Mimmo Lucano libero, il Riesame: "Contro di lui un quadro indiziario inconsistente"

lucanomimmoildispaccionuovadi Mariateresa Ripolo - Domenico Lucano resterà libero: questa la decisione del Tribunale del Riesame di Reggio Calabria che ha rigettato la richiesta della misura cautelare degli arresti domiciliari a carico dell'ex sindaco di Riace e di altri 9 imputati nel processo "Xenia", che era stata avanzata dalla Procura di Locri.

«Errori e inesattezze nelle indagini». Già nel 2018 il gip aveva preso la medesima decisione non riconoscendo «la sussistenza della gravità indiziaria nei confronti degli indagati» e rilevava l'assenza di riscontri reali, ma basati su «elementi congetturali o presuntivi».

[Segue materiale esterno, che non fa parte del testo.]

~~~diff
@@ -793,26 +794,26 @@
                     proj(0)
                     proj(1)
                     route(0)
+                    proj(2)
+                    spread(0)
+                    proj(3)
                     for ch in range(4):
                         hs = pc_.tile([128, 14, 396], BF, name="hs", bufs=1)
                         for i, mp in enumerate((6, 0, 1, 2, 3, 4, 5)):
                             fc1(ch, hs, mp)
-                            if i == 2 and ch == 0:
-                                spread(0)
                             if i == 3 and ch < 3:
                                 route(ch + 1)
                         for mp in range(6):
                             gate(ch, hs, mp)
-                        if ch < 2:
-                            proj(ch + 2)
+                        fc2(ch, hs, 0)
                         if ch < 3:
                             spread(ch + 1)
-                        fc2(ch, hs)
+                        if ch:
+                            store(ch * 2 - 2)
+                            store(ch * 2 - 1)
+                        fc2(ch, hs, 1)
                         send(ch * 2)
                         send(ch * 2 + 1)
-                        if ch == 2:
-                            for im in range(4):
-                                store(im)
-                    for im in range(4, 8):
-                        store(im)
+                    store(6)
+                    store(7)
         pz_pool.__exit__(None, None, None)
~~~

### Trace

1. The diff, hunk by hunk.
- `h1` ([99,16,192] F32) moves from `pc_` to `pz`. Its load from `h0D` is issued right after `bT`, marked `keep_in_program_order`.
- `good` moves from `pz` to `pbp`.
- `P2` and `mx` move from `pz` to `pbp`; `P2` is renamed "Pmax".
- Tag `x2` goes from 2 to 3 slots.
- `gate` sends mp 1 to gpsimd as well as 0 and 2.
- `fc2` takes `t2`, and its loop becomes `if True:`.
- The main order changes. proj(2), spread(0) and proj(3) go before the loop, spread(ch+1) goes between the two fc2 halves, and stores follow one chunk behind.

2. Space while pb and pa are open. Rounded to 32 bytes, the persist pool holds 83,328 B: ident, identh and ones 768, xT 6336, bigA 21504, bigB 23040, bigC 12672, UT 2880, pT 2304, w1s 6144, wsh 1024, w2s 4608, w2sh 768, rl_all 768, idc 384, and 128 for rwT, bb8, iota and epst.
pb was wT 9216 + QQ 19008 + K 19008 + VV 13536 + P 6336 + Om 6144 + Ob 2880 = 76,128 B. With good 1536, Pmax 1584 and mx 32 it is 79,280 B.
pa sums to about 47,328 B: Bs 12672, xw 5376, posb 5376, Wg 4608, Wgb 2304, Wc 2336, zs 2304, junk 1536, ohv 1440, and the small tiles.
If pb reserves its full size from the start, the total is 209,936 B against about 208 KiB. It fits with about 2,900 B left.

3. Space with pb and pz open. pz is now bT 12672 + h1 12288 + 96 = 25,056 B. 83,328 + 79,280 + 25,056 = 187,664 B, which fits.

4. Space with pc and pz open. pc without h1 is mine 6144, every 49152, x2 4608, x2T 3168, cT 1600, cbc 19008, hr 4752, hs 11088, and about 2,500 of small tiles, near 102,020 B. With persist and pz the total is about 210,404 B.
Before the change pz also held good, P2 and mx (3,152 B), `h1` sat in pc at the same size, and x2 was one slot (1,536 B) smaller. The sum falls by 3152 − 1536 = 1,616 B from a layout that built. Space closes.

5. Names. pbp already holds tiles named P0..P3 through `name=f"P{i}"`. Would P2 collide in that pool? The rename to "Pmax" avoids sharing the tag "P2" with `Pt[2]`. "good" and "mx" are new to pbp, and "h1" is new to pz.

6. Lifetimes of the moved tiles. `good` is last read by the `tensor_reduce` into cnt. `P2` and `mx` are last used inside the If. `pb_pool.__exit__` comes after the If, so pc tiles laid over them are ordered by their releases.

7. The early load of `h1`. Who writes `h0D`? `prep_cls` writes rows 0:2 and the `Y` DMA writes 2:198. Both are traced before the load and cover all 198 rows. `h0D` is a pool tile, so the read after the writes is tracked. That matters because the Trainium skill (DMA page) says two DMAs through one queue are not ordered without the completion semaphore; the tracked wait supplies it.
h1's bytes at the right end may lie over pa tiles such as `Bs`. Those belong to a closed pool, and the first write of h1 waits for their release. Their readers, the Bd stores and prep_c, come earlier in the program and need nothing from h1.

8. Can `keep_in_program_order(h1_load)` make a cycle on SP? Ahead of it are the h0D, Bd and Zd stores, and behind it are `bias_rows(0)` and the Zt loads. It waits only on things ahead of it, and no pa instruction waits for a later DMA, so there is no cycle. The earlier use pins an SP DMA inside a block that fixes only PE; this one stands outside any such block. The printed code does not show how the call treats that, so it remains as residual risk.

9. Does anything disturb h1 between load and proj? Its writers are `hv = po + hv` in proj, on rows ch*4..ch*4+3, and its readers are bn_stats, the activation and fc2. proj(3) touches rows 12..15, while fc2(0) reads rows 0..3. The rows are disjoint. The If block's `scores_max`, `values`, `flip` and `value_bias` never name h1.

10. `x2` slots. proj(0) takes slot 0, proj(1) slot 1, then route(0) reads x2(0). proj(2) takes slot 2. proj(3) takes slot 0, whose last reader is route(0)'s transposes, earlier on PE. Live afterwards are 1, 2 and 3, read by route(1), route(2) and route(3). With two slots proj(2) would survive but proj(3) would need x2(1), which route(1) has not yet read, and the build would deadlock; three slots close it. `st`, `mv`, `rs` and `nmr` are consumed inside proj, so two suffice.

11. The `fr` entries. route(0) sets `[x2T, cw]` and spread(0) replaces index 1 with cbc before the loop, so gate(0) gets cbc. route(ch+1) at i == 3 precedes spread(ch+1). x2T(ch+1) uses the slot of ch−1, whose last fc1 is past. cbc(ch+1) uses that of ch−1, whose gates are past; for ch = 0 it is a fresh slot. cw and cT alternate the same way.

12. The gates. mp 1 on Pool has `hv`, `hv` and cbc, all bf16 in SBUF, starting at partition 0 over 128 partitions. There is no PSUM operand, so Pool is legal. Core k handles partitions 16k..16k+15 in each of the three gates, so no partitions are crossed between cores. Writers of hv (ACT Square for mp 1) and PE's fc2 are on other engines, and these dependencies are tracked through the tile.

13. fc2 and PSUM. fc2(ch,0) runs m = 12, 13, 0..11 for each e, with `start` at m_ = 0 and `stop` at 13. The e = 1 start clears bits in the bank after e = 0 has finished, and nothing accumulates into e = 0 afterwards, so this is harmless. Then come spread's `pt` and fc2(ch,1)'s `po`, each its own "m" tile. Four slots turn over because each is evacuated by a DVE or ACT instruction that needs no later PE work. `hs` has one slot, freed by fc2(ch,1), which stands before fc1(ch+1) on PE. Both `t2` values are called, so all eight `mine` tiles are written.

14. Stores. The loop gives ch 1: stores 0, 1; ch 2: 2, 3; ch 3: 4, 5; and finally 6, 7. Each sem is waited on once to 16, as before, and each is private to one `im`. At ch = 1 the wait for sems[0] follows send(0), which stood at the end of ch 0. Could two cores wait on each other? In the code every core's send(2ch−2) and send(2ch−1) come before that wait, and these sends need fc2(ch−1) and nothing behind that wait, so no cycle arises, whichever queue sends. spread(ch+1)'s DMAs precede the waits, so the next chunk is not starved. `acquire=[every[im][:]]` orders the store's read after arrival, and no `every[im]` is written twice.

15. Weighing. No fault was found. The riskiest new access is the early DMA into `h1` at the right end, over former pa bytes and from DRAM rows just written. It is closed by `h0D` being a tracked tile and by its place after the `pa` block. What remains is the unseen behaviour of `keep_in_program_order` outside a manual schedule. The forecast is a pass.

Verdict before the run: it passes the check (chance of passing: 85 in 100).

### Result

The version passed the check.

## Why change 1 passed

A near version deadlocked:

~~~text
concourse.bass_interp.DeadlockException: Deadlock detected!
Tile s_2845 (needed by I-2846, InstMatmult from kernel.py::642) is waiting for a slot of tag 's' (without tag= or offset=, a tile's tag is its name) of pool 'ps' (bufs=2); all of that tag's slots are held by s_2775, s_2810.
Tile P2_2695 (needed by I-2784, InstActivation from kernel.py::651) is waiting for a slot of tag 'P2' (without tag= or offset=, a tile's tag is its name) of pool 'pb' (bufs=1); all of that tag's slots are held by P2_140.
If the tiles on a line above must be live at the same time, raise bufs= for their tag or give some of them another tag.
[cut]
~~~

Una bocciatura in piena regola, quella del gip, che aveva escluso categoricamente la possibilità di configurare il delitto di associazione per delinquere, avanzata dal pm, in quanto «il programma perseguito dagli indagati non si è tradotto in condotte penalmente rilevanti» e rilevava «l'inconsistenza del quadro indiziario relativo alle contestazioni dei reati fine». «Inaccettabile - dunque - l'equazione tra il "modello Riace" e l'associazione per delinquere».

Il gip aveva, di fatto, smontato pezzo per pezzo parte dell'inchiesta e aveva parlato di «errori nei calcoli» e dell'«inutilizzabilità» di alcune dichiarazioni rese: circostanze che dimostrerebbero, secondo il Tribunale del Riesame - che fa propria la decisione del gip - «l'inattendibilità del metodo di indagine seguito». Insomma, nelle indagini condotte dalla Guardia di Finanza sarebbe stato necessario, si legge nell'ordinanza, «uno sforzo investigativo maggiore», che tuttavia non sarebbe avvenuto.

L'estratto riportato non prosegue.